By profession, Stefanie Skupin from Tonasket, WA, is a veterinarian. But she doesn’t practice in the United States. Instead, she has created her own field of work – that of a communicator and facilitator. With animals and with people. Something that began way back when she started out in Cape Town, South Africa.
“I have worked as a large animal and small animal veterinarian, and have treated some wildlife there as well. Birds mainly”, Stef reminisces. And tells me how much she longs to go back to what for its diversity has been also called the rainbow nation. “What it taught me was that no matter where we come from culturally, socially and globally – we are part of a global human family. We might think we differ from each other, but we are actually so similar. We share fears, cultural traumas, anxieties, and also all the good stuff. We all want to be safe, happy, respected, have enough food, be healthy, look good. The ways our minds and bodies work are so similar.”

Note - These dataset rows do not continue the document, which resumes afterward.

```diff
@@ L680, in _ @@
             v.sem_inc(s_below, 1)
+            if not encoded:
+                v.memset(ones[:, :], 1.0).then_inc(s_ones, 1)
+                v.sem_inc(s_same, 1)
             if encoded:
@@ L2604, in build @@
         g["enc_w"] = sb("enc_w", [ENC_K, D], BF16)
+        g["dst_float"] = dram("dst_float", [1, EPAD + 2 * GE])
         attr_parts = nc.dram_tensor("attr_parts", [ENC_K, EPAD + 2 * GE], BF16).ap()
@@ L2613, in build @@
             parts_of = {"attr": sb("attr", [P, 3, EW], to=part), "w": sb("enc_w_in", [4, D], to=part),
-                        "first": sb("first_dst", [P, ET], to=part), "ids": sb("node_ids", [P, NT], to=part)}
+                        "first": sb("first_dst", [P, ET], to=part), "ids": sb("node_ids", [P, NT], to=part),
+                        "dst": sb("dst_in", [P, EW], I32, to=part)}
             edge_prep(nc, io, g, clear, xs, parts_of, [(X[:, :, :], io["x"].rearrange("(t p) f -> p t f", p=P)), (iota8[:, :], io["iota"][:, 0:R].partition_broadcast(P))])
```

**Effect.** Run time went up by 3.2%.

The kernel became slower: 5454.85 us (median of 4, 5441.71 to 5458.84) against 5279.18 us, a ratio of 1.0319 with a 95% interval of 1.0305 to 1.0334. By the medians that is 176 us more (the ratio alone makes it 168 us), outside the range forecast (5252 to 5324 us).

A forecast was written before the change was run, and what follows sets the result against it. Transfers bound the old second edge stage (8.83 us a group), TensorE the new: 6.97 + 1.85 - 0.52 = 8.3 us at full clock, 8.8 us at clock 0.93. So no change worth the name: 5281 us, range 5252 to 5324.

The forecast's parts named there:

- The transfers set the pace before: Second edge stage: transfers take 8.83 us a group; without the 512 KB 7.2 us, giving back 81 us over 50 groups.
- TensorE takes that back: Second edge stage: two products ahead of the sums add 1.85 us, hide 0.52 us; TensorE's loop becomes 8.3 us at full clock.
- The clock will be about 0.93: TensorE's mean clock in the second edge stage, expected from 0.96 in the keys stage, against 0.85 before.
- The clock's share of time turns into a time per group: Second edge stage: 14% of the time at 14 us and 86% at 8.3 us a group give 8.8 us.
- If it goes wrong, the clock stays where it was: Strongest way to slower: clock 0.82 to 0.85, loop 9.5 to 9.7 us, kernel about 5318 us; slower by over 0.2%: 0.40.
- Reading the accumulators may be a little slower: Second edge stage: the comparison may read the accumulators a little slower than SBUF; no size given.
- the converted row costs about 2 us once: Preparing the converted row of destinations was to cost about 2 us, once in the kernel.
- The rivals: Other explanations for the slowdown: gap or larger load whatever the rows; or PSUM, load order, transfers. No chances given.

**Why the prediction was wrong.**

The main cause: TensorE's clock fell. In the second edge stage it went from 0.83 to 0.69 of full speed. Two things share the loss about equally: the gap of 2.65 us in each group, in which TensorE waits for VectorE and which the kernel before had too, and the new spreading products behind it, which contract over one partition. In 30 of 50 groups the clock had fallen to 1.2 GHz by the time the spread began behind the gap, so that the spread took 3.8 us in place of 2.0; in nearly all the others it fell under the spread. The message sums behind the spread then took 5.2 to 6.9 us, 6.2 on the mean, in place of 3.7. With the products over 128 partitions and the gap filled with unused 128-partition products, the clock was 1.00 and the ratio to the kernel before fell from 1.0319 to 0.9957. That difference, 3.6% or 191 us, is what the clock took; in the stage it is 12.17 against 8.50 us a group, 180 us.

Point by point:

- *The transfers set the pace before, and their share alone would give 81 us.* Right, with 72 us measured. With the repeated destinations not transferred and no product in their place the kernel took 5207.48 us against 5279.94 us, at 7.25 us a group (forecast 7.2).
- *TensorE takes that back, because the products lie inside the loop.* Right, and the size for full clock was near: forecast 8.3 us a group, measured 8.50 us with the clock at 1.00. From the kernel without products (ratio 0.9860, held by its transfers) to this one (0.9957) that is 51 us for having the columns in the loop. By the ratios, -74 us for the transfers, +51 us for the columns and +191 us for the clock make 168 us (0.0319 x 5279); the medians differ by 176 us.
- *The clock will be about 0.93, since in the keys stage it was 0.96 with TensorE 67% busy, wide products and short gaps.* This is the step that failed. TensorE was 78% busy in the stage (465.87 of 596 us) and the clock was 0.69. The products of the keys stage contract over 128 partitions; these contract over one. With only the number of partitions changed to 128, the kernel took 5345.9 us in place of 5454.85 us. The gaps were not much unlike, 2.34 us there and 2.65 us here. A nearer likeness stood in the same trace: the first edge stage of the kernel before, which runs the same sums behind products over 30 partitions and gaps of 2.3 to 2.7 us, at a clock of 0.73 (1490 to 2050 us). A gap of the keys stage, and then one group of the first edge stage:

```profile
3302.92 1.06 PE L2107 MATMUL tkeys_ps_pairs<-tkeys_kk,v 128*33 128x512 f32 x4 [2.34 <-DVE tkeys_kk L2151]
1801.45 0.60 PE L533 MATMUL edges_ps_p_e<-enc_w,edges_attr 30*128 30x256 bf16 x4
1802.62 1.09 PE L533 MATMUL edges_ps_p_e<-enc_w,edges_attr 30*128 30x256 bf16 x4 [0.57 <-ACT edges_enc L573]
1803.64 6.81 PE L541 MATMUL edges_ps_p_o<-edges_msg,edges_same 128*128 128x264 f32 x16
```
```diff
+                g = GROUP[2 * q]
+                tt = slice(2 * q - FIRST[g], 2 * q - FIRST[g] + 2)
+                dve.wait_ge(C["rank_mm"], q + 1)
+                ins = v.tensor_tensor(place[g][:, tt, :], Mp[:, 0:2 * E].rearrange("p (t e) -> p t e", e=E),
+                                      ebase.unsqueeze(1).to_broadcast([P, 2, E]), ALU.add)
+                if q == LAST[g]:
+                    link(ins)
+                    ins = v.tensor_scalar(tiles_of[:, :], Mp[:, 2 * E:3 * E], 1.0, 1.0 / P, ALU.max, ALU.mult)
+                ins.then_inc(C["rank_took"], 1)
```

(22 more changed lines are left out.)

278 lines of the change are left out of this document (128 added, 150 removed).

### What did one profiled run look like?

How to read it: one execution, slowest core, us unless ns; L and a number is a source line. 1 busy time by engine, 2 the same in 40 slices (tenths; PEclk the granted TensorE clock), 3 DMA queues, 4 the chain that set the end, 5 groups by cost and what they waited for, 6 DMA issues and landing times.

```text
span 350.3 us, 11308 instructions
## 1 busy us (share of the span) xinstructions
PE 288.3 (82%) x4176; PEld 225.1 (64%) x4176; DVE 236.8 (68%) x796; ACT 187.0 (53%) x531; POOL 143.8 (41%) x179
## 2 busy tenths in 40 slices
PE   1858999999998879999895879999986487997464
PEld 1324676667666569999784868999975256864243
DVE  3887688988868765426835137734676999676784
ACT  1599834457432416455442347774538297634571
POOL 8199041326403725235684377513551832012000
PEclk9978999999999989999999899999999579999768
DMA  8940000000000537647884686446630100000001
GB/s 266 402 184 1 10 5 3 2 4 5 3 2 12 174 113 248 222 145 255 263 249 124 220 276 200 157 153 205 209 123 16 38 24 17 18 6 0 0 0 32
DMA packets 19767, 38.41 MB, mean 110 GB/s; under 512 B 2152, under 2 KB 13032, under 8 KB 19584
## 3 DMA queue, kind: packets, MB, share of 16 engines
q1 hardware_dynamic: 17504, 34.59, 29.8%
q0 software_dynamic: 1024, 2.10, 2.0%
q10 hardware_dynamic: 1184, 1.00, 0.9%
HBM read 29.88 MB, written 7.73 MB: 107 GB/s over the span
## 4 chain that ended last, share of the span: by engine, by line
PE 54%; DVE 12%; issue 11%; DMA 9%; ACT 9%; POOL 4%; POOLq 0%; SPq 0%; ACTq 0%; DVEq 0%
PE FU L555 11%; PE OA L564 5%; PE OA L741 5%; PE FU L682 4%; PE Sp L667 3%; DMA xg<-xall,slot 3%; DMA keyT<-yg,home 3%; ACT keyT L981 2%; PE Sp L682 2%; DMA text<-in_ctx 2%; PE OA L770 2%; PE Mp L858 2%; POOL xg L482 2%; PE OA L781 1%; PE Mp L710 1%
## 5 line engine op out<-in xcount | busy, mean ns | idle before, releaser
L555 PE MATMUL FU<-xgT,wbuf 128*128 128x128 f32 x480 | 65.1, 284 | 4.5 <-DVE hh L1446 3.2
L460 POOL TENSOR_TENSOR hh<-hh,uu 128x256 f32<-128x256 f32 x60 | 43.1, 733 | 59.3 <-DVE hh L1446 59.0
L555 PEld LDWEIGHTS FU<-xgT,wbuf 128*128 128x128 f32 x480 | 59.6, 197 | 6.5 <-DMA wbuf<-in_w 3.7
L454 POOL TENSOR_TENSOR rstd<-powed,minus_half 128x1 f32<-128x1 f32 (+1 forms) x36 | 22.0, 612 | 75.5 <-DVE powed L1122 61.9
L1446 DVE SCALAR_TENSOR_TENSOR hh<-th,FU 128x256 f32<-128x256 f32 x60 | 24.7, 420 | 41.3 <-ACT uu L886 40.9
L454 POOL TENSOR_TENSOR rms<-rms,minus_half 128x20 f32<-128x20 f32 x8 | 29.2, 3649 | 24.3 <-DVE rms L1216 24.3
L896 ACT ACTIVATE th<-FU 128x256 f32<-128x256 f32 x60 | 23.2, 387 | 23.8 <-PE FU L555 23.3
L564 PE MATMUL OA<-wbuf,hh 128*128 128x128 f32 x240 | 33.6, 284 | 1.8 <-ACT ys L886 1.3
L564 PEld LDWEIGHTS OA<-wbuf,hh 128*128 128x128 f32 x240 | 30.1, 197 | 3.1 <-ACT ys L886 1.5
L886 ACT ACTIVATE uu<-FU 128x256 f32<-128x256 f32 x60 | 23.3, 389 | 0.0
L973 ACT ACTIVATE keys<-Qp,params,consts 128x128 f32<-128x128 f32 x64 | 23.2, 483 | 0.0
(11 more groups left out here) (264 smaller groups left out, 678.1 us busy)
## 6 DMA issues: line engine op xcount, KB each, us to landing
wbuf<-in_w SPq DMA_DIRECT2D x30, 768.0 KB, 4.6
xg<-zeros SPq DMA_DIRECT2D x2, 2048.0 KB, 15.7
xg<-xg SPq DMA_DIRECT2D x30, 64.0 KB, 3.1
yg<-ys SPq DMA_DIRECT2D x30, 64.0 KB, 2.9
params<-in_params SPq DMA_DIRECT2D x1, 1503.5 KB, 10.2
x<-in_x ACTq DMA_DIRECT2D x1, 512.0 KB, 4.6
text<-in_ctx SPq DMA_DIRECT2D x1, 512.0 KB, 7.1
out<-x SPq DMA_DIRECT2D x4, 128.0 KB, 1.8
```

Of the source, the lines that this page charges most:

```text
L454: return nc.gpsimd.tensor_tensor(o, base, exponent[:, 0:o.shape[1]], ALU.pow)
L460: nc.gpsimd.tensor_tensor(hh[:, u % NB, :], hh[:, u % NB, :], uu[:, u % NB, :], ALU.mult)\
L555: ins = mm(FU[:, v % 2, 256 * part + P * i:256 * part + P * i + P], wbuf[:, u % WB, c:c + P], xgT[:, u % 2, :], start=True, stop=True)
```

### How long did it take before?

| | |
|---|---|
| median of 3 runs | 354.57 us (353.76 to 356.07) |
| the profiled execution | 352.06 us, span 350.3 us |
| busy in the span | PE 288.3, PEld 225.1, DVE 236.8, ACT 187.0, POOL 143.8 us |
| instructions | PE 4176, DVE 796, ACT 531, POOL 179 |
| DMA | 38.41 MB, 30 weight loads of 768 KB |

Stefanie ended up in Tonasket because she and her husband had wanted to buy a farm there with friends. Instead, she founded Sipho Animal Communication and The Leaders Work. Now, I thought that Stef was an animal whisperer. But I was so wrong! Here’s her explanation in a nutshell: “Animal whisperers work with animals by utilizing species-specific behavior patterns. Animal communicators talk with animals on what you’d probably call a telepathic level.” The fairly clear exchange of thought, emotion, and some physical sensation is also called interspecies communication, and, apparently, it can be learned. To the point where an animal is able to communicate their needs or even that of a fellow creature. “It doesn’t work as well with humans, and it doesn’t work if the animal is deeply asleep or busy with playing”, warns Stefanie, though. And she explains that 80 percent of the human communication “happens behind and around words – body language, facial expression, inclusion into or exclusion from a group, etc. To hear telepathic messages, you’ll need to be able to focus and listen deeply.”
These days, Stefanie Skupin is working mostly one-on-one “with people who are tired of feeling stressed and want to feel a sense of peace and joy instead, and feel empowered to make all the changes necessary”. Her classes, workshops, and retreats have mostly fallen victim to Covid-19. These days, online support prevails. “In medical terms”, thus Stefanie, “it’s a long-acting anti-stressor and preventative medicine for future stressful situations.”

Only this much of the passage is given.